## Goal of the exercise
Return all lines below containing the word "shape".

:: Task data ::

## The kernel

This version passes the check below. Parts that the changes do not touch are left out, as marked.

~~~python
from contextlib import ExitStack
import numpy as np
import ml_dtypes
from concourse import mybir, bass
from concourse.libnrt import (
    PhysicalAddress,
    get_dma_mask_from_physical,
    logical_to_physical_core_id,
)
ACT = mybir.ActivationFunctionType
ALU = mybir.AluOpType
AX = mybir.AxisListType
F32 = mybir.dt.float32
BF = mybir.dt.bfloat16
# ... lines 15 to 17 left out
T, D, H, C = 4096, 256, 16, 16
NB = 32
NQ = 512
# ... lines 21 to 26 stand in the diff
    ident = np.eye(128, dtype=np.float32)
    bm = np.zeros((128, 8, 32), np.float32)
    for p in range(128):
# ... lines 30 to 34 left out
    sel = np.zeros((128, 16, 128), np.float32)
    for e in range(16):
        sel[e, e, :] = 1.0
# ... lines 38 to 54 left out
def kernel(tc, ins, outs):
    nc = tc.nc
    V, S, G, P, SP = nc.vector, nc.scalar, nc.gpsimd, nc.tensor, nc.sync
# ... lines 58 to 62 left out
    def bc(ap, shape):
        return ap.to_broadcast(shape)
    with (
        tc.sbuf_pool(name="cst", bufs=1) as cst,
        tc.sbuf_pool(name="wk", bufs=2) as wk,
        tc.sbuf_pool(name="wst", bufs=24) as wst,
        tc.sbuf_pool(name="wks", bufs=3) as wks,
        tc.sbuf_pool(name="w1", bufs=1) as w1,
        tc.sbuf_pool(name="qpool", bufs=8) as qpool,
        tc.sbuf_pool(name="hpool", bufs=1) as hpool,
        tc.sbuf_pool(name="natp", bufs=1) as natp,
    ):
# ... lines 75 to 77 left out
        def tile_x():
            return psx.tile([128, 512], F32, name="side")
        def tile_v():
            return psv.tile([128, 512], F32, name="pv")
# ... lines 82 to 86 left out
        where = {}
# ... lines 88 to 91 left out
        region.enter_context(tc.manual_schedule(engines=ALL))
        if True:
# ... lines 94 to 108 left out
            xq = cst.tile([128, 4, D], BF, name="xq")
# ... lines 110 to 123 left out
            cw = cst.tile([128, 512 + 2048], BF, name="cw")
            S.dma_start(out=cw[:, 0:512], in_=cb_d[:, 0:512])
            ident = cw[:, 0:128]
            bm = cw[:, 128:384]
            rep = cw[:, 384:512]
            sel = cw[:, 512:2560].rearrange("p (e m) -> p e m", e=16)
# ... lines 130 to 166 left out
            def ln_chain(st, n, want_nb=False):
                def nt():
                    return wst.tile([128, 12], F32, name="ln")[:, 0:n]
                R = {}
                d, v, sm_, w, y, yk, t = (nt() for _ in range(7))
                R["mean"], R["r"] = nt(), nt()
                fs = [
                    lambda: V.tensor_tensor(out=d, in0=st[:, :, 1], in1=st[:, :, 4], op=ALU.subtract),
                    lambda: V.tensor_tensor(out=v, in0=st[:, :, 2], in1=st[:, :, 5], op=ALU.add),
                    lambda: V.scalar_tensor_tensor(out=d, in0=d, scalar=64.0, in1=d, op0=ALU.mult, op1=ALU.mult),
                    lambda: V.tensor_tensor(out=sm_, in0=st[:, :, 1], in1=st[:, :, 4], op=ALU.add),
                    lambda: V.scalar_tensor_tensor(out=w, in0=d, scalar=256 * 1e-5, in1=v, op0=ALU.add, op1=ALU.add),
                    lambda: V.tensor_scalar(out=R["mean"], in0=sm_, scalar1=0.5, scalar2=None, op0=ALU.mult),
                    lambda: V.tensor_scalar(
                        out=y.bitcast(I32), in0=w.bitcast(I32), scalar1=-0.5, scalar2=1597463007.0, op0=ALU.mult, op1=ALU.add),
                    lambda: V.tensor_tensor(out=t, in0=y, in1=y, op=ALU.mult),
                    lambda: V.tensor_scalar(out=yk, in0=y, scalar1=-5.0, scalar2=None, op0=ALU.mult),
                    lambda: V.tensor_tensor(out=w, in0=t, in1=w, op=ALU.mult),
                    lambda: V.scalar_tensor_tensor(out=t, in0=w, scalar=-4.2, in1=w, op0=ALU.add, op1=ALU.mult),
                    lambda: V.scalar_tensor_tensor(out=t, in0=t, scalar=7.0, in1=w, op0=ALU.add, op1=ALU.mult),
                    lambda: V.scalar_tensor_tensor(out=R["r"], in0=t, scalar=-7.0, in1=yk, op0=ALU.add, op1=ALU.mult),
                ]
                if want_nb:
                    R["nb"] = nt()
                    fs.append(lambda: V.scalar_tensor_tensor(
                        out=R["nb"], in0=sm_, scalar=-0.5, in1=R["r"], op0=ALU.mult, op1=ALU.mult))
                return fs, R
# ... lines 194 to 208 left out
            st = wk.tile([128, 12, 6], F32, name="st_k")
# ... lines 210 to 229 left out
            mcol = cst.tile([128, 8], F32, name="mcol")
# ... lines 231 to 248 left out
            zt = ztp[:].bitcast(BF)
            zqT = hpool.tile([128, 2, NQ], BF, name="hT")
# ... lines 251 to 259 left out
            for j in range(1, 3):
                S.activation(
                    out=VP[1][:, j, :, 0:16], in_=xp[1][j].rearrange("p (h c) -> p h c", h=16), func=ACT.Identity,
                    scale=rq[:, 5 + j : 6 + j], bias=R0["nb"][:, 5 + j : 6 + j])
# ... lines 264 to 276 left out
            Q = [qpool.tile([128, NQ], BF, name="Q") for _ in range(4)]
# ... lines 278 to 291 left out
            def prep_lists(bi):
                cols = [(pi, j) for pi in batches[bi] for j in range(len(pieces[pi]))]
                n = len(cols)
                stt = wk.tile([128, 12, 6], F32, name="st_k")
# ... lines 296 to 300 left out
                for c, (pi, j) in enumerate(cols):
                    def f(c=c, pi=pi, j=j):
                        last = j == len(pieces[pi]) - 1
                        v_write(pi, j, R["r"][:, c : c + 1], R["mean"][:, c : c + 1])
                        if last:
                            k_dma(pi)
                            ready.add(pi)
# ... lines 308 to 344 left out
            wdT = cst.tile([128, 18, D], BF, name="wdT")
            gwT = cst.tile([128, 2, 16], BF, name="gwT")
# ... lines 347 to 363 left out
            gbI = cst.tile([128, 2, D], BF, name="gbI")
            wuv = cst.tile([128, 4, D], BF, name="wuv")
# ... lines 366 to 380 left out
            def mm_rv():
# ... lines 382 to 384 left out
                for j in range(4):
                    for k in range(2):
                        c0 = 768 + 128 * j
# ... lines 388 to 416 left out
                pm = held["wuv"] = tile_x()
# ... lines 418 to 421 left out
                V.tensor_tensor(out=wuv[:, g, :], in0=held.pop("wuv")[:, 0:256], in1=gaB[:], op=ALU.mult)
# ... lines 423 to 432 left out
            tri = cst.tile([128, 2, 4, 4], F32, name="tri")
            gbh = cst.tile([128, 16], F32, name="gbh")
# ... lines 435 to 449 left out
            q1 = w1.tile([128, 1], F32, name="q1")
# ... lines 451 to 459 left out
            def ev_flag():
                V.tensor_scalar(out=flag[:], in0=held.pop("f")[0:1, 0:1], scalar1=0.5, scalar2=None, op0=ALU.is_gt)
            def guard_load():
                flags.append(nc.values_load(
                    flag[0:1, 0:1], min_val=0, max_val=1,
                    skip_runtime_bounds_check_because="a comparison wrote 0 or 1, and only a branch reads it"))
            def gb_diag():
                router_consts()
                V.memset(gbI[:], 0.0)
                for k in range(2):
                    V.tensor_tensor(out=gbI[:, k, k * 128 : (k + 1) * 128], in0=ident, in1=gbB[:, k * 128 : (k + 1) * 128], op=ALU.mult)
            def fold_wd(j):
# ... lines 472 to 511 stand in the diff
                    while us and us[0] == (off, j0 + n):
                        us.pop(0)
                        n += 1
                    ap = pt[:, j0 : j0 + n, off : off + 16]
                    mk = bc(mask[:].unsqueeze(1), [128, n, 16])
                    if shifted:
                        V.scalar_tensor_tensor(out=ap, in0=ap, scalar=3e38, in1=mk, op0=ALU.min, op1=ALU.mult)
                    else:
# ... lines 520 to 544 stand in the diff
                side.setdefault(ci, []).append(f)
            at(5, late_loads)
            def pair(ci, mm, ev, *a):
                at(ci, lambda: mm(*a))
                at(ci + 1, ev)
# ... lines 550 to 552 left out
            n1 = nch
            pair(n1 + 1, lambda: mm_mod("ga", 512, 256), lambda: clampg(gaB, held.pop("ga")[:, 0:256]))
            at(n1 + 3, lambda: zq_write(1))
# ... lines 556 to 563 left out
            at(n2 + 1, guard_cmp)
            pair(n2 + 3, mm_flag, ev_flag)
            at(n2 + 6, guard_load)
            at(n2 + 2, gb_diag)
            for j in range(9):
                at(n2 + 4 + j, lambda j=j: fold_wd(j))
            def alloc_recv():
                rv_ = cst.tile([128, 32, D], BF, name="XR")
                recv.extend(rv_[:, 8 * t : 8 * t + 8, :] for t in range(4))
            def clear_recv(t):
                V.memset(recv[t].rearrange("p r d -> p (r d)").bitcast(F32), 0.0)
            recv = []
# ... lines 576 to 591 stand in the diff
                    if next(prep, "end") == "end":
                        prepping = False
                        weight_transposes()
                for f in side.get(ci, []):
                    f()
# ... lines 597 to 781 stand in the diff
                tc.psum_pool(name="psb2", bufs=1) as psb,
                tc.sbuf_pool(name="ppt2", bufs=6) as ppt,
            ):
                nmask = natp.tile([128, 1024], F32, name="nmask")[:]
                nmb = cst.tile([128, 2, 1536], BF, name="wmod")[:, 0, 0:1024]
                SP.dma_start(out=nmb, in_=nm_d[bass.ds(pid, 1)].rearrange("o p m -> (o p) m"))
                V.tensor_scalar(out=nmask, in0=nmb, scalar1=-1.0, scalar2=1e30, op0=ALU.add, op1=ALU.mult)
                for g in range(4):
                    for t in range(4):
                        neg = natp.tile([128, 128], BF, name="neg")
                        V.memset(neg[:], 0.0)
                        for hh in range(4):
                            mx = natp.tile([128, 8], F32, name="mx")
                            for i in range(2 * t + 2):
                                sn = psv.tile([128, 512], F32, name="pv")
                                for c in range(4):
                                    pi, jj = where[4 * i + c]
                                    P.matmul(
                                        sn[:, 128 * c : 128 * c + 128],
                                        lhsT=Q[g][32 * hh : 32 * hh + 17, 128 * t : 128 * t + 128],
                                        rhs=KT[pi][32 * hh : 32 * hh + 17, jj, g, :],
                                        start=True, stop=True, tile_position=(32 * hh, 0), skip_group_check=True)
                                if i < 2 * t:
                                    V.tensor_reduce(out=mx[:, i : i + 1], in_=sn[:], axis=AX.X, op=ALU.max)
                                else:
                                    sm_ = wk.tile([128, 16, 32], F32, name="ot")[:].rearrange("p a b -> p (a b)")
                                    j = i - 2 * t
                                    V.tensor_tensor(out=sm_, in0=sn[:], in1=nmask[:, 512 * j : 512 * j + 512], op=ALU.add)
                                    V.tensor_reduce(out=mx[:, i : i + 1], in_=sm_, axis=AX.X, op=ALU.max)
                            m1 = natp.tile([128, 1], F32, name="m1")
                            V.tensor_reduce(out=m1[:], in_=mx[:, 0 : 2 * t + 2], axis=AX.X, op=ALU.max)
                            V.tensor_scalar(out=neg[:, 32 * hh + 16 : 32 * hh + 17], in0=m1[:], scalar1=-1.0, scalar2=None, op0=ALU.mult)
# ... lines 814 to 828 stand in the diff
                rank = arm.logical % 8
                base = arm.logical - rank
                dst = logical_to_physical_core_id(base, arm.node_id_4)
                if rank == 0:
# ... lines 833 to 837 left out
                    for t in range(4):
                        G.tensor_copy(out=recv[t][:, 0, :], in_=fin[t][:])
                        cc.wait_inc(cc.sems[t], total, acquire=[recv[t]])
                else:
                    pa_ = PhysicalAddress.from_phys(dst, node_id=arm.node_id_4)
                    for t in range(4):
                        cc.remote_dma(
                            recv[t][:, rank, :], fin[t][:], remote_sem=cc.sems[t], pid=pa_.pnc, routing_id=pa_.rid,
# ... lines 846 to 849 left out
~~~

:::

## Task solution
    def bc(ap, shape):
        return ap.to_broadcast(shape)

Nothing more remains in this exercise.